Total revenue for the third quarter of 2021 was $10.4 million compared to $7.2 million for the third quarter of 2020, representing a 45% increase. The increase in revenue for the third quarter 2021 was primarily driven by new customers onboarded onto our platform and improved usage rates across our existing customers.

Gross profit in the third quarter of 2021 was $6.5 million, an increase of 53% compared to a gross profit of $4.3 million in the third quarter of 2020. Gross profit margin was 63% in the third quarter of 2021 as compared to 60% in the third quarter of 2020. Adjusted gross margin was 65% in the third quarter of 2021 after adjusting for the capitalization of our software development expenses. Gross margins improved year-over-year as a result of continued improvements in managing computational and storage-related costs, while adjusted gross margins were in line with the same period last year.

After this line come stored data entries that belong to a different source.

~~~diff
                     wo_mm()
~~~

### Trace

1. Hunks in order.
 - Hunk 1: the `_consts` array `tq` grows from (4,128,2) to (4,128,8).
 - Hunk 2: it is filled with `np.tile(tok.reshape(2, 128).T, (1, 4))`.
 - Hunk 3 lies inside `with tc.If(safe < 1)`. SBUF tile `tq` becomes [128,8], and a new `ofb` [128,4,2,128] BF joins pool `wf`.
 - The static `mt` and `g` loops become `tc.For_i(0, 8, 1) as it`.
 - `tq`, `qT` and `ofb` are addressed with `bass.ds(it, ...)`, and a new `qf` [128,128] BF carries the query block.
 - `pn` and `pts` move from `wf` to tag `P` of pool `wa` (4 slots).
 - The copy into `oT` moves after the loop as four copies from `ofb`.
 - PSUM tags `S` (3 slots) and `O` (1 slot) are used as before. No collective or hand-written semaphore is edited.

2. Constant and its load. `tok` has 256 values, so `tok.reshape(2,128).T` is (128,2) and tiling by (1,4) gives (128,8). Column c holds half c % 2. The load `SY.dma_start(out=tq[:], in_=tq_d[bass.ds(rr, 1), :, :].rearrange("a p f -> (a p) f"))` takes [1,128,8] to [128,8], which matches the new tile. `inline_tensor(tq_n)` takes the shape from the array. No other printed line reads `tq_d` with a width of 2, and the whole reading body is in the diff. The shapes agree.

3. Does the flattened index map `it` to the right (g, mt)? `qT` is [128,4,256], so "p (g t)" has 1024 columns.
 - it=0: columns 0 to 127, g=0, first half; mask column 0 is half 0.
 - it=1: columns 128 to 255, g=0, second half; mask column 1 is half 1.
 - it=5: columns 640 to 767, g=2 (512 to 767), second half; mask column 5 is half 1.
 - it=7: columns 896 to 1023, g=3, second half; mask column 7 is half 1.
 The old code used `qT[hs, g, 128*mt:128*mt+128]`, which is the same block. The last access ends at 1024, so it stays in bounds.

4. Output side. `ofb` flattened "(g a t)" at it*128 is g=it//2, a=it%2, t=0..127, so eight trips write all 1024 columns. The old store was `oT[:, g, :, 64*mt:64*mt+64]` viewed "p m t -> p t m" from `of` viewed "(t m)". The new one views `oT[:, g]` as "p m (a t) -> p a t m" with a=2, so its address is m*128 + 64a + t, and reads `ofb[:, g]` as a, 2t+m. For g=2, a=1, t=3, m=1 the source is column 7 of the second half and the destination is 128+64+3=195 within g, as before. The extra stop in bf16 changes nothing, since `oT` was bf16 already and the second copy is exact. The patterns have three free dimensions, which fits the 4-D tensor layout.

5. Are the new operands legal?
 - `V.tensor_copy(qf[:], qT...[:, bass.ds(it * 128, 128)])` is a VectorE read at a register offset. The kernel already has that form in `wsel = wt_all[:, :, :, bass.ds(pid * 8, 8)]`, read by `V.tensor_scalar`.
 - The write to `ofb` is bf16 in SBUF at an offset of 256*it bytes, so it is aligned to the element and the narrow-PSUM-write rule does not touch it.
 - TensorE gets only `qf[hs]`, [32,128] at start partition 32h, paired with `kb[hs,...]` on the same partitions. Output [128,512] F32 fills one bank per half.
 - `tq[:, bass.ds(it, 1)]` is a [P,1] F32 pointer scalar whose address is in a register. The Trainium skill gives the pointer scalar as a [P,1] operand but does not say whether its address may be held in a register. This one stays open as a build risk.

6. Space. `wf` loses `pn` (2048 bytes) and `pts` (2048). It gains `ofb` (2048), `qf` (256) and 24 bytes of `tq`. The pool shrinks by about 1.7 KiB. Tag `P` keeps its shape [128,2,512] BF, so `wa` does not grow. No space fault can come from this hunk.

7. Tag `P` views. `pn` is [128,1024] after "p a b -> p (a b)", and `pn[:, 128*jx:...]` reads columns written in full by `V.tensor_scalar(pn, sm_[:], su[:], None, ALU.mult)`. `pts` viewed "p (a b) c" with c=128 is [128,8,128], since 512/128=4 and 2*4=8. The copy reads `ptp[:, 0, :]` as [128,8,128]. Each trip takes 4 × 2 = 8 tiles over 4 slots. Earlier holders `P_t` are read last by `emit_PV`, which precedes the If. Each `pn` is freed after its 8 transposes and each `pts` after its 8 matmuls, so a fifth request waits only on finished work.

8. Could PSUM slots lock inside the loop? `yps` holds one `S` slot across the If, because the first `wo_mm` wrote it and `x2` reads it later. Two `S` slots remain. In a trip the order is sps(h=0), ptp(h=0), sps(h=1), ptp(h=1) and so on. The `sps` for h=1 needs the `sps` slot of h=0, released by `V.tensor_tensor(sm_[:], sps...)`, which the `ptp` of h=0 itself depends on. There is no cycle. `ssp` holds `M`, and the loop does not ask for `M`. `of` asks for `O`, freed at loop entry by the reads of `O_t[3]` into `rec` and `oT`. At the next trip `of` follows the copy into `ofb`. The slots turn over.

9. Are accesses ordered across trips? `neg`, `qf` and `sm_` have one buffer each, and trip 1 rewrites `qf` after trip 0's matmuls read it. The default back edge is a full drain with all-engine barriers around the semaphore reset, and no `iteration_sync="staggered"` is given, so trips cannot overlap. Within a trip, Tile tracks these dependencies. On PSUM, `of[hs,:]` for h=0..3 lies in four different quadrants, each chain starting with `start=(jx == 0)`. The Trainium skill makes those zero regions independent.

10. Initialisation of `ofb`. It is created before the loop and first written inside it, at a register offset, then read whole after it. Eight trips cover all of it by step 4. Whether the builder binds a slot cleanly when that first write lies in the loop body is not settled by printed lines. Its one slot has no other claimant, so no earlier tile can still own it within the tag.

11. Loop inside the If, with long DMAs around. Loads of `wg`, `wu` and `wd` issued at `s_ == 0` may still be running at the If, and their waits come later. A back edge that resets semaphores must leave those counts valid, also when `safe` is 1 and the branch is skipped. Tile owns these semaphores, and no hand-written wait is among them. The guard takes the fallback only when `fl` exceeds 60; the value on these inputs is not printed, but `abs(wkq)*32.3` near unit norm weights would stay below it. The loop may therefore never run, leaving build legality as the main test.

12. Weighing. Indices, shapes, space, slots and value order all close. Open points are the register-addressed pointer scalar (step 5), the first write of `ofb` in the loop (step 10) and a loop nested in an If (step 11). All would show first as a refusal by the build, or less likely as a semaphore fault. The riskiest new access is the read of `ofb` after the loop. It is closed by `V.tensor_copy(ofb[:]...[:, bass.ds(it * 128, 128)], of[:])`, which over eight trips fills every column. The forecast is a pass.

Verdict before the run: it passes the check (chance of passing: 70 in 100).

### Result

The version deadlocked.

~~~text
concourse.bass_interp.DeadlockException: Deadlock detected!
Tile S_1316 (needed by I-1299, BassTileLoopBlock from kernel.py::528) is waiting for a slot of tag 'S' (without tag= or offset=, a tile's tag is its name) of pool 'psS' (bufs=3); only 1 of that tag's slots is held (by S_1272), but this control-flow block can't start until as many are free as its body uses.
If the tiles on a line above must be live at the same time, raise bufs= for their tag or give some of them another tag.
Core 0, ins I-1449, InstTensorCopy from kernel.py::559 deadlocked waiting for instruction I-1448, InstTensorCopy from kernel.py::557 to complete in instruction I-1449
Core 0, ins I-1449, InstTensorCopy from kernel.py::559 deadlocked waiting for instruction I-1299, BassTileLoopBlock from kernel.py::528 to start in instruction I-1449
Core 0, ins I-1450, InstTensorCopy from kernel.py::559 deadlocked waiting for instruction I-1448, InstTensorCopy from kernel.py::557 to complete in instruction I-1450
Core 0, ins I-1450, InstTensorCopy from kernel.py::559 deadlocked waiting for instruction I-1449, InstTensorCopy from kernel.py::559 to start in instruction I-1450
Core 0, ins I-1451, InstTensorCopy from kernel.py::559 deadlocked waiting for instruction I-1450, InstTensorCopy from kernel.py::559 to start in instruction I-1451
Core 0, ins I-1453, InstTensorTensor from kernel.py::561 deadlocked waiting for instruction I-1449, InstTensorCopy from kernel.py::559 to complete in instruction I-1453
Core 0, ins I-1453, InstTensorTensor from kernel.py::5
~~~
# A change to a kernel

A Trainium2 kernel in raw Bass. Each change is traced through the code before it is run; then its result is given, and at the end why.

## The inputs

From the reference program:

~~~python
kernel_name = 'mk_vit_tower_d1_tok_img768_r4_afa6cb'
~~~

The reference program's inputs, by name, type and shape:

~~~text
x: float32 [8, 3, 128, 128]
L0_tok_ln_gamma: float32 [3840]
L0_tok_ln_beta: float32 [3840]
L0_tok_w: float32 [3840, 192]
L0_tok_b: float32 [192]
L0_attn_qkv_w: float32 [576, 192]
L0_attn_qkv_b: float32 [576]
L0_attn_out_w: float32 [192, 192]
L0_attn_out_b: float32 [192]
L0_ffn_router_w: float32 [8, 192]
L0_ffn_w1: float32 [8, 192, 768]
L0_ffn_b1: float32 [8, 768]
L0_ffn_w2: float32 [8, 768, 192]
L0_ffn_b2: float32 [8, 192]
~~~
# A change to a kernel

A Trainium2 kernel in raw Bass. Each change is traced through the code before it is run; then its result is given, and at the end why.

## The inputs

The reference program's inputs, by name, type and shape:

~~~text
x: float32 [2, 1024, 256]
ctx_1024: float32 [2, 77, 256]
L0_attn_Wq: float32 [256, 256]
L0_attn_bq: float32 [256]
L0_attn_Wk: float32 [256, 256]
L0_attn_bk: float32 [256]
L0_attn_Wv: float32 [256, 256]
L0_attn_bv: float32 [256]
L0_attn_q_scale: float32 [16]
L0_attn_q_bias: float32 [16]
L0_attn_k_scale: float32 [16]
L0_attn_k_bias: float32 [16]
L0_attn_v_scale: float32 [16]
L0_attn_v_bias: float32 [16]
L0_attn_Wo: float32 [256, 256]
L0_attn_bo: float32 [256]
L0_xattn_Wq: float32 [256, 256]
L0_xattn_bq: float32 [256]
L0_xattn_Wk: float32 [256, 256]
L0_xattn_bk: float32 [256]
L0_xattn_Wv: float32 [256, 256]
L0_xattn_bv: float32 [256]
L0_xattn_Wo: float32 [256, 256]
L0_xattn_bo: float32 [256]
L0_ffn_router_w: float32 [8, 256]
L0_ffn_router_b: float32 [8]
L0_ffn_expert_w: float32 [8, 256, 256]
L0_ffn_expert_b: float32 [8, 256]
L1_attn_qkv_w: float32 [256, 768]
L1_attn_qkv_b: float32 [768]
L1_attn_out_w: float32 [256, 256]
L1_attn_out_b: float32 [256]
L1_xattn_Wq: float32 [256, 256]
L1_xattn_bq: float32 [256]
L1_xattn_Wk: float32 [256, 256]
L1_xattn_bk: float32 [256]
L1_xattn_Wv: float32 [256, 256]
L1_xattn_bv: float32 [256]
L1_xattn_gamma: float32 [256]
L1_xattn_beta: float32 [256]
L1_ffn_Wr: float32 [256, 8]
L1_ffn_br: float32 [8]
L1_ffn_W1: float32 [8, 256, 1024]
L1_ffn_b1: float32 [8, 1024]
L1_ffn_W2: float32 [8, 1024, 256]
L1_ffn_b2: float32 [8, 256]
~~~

Total operating expenses for the third quarter of 2021 were $27.0 million compared to $13.7 million in the third quarter of 2020.

R&D expenses for the third quarter of 2021 were $7.7 million, compared to $5.0 million in the third quarter of 2020. This was primarily due to an increase in employee-related expenses for R&D initiatives related to the development of new products and applications.

Sales and marketing expenses for the third quarter of 2021 were $7.7 million, compared to $4.1 million in the third quarter of 2020. The increase was primarily due to an increase in headcount related expenses, commissions and sales related costs and higher variable expenses, including marketing and travel-related expenses, as COVID-19 restrictions continue to be lifted.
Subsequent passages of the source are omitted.